The Impact and Costs of Trade Issues Will Continue to Grow in 2019 According to OSU's Derrell Peel
Oklahoma Farm Report
07 Jan 2019
Mondays, Dr. Derrell Peel, Oklahoma State University Extension Livestock Marketing Specialist, offers his economic analysis of the beef cattle industry. This analysis is a part of the weekly series known as the "Cow Calf Corner" published electronically by Dr. Peel and Dr. Glenn Selk. Today, Dr. Peel addresses the accumulating impact and costs of the ongoing trade war with China and other US trading partners.
"Evolving market dynamics make it easy to underestimate how the impacts and costs of trade issues will continue to grow in 2019. Many agricultural markets have been impacted thus far and the damage will grow and spread unless resolutions are forthcoming promptly. Trade issues will have accumulating impacts in a variety of ways as more time passes.
"The most obvious impacts of trade wars are the direct impacts of tariffs and disruptions in trade flows in specific markets. This includes numerous agricultural markets; in particular soybeans and pork as a result of reciprocal tariffs with China; and pork and dairy markets as a result of the retaliatory tariffs from U.S. imposed tariffs on steel and aluminum. The new NAFTA (USMCA) agreement is not yet ratified and implemented but, in any event, much of the benefit is negated by these other tariffs. Economic impacts of tariffs may be initially limited mostly to changes in margins if the disruptions are perceived to be short-lived. Later the impacts will evolve from the initial market shock to larger and more permanent adjustments. With more time and on-going uncertainty about trade issues, more and more of the cost of tariffs are passed on to buyers; alternative products flows develop; and lost market shares become much more difficult to undo. The direct costs of tariffs are difficult to measure but certainly grow over time.
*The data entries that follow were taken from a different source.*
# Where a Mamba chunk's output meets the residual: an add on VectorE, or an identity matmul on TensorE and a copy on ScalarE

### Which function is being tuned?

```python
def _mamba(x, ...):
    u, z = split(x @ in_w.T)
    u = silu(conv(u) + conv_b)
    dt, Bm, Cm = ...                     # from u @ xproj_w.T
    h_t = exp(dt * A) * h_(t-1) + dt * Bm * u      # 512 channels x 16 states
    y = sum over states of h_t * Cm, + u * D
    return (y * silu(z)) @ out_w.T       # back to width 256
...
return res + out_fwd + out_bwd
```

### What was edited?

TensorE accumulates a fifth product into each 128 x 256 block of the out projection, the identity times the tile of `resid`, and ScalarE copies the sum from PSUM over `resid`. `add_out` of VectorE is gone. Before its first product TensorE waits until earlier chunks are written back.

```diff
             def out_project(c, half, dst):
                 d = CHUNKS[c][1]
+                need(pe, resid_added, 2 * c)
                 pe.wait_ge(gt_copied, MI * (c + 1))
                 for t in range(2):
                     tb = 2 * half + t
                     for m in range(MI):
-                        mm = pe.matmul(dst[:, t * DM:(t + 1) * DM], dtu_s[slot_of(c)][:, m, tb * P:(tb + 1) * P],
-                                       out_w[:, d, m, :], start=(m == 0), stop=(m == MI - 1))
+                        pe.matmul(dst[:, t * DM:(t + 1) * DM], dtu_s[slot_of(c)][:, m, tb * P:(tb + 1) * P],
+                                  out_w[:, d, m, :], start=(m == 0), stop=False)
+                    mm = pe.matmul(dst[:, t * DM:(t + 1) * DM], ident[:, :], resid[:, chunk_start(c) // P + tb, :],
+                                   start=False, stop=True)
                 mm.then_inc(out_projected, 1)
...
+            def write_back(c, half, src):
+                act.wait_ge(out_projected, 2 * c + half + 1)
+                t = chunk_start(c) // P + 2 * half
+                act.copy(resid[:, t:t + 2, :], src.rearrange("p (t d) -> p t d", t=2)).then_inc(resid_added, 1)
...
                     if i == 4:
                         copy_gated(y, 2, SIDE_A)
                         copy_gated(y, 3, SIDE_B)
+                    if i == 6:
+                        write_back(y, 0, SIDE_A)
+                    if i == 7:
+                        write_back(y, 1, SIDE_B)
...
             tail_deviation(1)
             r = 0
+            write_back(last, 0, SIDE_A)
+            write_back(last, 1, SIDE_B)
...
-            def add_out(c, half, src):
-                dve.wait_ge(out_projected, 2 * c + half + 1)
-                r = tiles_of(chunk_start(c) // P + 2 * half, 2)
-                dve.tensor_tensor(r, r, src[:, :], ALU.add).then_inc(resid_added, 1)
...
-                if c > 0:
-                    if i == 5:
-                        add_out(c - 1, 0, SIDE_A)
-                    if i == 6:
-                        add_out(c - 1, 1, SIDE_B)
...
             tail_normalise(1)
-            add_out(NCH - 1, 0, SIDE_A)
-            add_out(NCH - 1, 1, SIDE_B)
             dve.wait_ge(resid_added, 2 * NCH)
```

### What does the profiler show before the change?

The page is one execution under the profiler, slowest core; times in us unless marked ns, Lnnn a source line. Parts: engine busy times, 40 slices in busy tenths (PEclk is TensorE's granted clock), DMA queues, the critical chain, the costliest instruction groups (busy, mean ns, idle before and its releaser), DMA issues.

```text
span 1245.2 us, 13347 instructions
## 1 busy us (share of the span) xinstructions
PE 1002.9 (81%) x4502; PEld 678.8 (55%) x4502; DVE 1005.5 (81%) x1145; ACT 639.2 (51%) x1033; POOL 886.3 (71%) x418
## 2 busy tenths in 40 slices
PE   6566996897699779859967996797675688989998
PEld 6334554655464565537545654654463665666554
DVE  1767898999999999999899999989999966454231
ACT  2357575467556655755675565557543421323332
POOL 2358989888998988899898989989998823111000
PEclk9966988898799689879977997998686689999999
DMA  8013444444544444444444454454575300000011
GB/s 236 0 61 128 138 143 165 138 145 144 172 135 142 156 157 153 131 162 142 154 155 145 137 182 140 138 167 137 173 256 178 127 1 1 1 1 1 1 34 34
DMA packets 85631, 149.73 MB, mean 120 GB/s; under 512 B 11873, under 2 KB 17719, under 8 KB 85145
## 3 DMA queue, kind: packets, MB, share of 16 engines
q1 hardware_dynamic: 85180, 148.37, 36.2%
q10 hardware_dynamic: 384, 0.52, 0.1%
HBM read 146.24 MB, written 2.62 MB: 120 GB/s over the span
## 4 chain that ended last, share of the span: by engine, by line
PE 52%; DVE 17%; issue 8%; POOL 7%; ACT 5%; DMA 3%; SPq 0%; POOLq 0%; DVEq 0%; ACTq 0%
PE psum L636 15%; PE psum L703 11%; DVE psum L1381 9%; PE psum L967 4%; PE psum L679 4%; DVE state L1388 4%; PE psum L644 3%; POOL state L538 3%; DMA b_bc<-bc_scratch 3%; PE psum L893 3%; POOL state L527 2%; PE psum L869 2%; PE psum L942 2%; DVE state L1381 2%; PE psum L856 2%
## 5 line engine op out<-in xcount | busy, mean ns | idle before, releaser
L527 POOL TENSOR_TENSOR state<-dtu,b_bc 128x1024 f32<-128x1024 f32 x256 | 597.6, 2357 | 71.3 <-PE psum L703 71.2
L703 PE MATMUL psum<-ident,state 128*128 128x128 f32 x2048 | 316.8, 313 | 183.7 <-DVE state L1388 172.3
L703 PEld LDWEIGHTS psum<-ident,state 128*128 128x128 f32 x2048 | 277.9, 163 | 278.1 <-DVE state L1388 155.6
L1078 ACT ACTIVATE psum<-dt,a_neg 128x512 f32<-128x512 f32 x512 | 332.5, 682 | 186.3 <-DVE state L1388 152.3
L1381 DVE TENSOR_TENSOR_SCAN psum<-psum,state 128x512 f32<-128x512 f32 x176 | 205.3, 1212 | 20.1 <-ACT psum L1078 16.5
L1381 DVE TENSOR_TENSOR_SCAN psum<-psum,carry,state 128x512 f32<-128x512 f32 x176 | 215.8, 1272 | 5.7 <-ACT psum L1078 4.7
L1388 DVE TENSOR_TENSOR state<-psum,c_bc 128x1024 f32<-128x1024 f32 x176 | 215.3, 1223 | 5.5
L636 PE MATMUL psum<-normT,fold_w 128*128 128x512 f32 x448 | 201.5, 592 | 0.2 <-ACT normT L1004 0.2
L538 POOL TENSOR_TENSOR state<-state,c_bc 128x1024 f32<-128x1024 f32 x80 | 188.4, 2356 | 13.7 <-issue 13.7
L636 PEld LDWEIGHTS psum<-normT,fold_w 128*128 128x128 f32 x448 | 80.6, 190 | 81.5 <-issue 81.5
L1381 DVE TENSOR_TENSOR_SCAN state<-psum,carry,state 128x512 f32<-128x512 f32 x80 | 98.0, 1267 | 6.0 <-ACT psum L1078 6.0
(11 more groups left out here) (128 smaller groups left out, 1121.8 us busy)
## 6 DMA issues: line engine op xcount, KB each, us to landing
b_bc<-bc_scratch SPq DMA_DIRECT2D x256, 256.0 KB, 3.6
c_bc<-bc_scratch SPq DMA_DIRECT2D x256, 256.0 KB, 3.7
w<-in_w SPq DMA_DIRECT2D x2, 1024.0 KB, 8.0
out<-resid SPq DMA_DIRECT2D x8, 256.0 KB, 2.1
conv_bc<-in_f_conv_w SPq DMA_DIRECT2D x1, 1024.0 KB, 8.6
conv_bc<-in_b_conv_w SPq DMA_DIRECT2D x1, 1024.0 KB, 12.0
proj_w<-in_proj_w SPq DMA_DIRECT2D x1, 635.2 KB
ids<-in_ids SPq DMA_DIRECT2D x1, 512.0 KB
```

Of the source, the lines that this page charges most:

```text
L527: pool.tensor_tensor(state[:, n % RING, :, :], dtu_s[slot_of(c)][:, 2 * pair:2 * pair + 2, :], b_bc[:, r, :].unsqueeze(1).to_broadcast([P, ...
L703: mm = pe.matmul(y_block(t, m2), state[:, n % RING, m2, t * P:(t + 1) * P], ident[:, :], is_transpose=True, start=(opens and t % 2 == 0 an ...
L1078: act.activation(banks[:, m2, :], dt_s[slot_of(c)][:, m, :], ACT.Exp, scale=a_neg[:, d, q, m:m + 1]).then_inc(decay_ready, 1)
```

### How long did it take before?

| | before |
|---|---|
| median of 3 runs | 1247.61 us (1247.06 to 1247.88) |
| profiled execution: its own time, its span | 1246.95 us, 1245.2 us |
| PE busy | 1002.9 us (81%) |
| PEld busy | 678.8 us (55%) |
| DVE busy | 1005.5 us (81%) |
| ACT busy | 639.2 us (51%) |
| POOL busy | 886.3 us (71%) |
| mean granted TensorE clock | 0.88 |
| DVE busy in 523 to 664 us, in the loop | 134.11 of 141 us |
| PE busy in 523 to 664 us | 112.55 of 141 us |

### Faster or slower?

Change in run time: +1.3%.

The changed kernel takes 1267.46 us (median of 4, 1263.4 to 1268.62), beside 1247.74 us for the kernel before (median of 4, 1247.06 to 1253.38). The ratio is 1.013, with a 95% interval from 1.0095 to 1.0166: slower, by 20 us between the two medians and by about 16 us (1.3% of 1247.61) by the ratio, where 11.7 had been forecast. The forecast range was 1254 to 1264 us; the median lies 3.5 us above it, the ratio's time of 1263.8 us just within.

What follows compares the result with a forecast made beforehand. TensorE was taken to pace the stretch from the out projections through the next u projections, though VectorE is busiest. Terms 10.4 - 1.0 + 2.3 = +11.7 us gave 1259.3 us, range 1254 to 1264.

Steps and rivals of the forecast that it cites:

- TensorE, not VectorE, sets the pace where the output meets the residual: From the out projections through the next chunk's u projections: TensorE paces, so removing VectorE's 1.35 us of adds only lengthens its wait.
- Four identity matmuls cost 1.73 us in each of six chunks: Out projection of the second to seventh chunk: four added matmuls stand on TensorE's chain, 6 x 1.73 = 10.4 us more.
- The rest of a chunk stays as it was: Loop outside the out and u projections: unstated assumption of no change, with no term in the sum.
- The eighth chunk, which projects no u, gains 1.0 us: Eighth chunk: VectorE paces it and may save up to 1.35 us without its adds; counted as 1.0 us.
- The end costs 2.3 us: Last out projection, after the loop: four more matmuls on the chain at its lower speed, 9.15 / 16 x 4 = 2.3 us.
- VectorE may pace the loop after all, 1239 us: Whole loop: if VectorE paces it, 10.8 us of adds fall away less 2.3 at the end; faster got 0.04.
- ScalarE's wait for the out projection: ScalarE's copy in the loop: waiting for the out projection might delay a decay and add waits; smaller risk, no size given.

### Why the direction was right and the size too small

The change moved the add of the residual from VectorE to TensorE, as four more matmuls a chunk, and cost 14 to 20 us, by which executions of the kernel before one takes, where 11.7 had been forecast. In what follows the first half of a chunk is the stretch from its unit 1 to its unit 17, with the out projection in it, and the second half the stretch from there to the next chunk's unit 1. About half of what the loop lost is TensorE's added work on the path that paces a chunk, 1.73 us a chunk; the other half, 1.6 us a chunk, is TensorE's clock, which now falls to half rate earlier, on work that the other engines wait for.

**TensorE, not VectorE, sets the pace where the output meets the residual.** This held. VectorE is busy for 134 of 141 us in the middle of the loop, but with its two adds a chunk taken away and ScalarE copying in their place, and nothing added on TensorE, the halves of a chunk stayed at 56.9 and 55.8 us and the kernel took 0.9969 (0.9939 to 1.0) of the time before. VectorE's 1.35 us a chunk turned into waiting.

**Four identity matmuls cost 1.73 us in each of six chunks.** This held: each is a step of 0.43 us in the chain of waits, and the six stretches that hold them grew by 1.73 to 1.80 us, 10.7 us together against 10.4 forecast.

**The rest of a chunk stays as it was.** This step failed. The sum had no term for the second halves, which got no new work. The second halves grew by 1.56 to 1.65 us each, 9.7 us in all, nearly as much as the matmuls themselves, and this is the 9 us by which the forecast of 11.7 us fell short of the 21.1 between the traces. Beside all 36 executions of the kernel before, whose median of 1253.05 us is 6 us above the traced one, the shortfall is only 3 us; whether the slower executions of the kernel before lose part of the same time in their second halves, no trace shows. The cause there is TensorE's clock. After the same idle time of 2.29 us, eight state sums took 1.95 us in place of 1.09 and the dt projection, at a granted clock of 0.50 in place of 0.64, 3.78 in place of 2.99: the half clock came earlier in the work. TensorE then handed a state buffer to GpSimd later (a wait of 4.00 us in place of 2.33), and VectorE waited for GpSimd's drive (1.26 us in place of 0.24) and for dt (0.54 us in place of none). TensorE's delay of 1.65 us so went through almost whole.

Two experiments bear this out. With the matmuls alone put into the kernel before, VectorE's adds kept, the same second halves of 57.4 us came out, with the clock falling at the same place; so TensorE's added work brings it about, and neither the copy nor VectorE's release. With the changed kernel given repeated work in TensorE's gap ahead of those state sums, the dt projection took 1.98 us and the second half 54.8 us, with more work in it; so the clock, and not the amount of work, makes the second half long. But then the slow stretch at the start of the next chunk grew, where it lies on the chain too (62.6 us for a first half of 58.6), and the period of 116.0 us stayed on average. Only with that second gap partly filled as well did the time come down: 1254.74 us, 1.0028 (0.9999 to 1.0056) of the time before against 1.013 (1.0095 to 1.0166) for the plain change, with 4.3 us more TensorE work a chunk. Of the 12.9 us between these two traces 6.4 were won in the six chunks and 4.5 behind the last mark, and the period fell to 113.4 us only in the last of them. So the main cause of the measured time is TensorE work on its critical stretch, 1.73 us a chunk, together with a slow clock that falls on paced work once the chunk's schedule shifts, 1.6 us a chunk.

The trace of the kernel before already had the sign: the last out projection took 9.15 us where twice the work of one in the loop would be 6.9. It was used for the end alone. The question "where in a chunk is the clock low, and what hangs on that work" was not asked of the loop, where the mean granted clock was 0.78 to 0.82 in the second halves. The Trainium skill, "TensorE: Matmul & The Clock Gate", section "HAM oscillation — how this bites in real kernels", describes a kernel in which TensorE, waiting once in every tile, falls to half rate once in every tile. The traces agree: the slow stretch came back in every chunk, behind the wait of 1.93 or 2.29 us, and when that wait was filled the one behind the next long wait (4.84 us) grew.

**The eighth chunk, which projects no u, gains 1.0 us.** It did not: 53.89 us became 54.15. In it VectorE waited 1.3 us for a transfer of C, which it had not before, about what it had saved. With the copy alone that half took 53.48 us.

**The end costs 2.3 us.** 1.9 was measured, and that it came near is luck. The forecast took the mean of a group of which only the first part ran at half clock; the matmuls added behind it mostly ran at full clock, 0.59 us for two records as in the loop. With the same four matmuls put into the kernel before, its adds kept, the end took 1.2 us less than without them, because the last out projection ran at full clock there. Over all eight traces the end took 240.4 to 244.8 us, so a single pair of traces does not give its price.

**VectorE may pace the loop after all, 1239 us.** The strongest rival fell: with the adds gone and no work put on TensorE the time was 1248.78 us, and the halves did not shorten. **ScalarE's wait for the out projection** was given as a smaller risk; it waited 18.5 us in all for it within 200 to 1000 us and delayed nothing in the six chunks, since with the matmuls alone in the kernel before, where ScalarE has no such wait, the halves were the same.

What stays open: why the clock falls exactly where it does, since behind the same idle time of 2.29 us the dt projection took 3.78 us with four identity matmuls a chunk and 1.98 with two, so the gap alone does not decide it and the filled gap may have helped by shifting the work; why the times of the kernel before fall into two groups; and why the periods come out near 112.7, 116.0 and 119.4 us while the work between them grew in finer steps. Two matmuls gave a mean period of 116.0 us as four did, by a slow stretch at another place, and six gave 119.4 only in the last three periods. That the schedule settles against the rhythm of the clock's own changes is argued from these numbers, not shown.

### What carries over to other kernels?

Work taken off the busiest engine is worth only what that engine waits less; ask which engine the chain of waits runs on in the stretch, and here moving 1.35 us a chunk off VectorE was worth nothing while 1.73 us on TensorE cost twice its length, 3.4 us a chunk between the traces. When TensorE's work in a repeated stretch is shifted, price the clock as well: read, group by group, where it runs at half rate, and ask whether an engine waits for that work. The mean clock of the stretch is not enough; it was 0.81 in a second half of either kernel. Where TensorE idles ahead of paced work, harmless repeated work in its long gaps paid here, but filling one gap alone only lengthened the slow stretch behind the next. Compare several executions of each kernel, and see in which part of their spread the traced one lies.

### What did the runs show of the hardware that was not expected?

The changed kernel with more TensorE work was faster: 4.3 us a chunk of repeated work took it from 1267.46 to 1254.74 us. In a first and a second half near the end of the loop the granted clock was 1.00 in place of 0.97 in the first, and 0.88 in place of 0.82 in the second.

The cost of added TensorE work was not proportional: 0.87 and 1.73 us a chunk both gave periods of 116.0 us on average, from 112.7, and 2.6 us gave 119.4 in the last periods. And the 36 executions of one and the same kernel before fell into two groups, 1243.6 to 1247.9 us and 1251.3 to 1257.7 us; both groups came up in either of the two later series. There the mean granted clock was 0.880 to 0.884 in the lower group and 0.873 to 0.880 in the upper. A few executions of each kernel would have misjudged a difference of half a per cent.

"Even more difficult to measure are the lost opportunities associated with trade issues. Itís difficult to know how much you lost from something you never had. For example, the U.S. withdrew from the Trans-Pacific Partnership (TPP) two years ago. The remaining eleven countries continued and launched the revised TPP (CPTPP) in January 2019. Not only does the U.S. not have the benefit of tariff adjustments and increased market access with TPP; going forward the U.S. will be increasingly less competitive and likely lose ground relative to TPP participants. The stated U.S. intention to negotiate bilateral trade deals with Japan and others has so far not resulted in new agreements or even serious discussions. Any agreements that may result are many months if not years away. In China, the U.S. beef industry had barely begun to build on the market access achieved in 2017 before tariffs hit in 2018. What was expected to be a lengthy process to grow market share for U.S. beef is now at a standstill. While the tariffs didnít result in significant direct impact since little U.S. beef was exported to China but it certainly is restricting any chance for U.S. beef to participate in the growing Chinese market for beef.